The findings are important for several reasons, according to Dibble. One is that they will allow public health experts to gain insights into the drivers of outbreaks and epidemics.
"Once we understand this waiting time, we can learn from past epidemics," Dibble said. "Using some of the modeling approaches that we've taken here we can extrapolate backward. If we had an epidemic in March, for instance, it's really tempting to assume that something must have happened in February or January to cause this population to change in a way that allowed it to experience this outbreak. But the problem is that the important change might have happened well before that. If we don't account for the delay between an actual outbreak and the point at which it was theoretically possible, we may be looking in the wrong place for the driver."
Equally important is being able to provide an estimate of the likely delay between tipping point and major outbreak for a given disease system and population.
"The goal of Project Aero is not so much to tell us how to curb an outbreak once it's started as to gain more lead time on knowing that an epidemic's coming," said postdoctoral researcher Eamon B. O'Dea, one of the paper's co-authors. "Depending on the disease, officials might use the time to try to increase resources for treatment, initiate a pulse vaccination campaign, or do whatever they think will most reduce the risk," he said.

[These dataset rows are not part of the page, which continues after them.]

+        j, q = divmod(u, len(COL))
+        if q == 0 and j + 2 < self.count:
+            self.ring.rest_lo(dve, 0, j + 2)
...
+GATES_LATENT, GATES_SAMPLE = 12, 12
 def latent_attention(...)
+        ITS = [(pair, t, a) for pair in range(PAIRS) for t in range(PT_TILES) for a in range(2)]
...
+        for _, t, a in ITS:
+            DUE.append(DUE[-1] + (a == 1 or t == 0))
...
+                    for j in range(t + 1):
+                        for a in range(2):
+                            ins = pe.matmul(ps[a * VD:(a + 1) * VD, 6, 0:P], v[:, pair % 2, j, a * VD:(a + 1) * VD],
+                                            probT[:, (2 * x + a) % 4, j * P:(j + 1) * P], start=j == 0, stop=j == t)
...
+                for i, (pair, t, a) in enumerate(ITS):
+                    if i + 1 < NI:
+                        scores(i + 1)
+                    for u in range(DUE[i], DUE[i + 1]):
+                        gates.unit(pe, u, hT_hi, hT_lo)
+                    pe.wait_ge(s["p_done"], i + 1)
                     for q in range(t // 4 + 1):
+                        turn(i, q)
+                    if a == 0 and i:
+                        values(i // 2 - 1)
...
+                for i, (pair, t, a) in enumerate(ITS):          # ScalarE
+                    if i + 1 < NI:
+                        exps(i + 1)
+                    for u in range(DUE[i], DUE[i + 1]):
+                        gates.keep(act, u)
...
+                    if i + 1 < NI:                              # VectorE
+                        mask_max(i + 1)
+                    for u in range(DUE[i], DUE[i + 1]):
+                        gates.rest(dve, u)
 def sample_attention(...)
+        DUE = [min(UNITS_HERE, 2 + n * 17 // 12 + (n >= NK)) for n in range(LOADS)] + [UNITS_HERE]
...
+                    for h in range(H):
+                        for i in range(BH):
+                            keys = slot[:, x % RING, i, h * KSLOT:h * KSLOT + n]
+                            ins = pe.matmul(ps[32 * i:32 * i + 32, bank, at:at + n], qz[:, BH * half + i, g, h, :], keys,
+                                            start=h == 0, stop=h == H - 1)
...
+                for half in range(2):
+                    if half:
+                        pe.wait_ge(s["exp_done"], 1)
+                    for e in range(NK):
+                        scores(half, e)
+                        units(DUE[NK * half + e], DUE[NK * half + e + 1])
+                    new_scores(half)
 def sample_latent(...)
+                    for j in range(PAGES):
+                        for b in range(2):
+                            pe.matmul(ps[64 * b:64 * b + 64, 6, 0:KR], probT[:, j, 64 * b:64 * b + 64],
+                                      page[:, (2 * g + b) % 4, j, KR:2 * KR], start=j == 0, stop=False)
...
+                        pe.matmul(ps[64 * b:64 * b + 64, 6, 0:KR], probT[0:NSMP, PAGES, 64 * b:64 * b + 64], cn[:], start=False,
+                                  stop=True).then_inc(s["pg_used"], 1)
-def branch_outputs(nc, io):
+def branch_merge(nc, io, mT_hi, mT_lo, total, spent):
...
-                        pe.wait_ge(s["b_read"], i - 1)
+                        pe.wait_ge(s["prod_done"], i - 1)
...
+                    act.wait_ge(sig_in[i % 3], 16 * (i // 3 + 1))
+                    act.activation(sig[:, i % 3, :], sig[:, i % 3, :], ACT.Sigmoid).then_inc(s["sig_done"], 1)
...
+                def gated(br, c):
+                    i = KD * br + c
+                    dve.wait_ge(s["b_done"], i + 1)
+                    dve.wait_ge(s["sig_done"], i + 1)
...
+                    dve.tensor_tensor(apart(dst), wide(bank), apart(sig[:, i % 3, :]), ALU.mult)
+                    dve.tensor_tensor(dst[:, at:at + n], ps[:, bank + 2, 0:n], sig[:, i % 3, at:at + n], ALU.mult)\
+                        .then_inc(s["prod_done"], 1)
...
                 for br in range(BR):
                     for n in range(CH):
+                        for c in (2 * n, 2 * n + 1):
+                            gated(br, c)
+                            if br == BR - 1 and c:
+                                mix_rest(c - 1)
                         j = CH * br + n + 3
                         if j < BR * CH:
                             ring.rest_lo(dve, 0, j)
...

Dibble said that the team hopes eventually to develop an early warning system that can predict both when an outbreak becomes possible and how long the delay until the first major outbreak is likely to be.
"It will never be as clean, unfortunately, as saying 'six months is how long you have to wait,'" Dibble said. "But we hope to be able to offer a range of possible values: It could happen on day one or it could happen a year or two later. I'd love to see that in practice. We have a lot more work to do to get it there, but this is a big first step."
The study, "Waiting time to infectious disease emergence," was co-authored by Odum School associate professor Andrew W. Park. Funding for Project AERO is provided by the National Institutes of Health grant No. U01GM110744.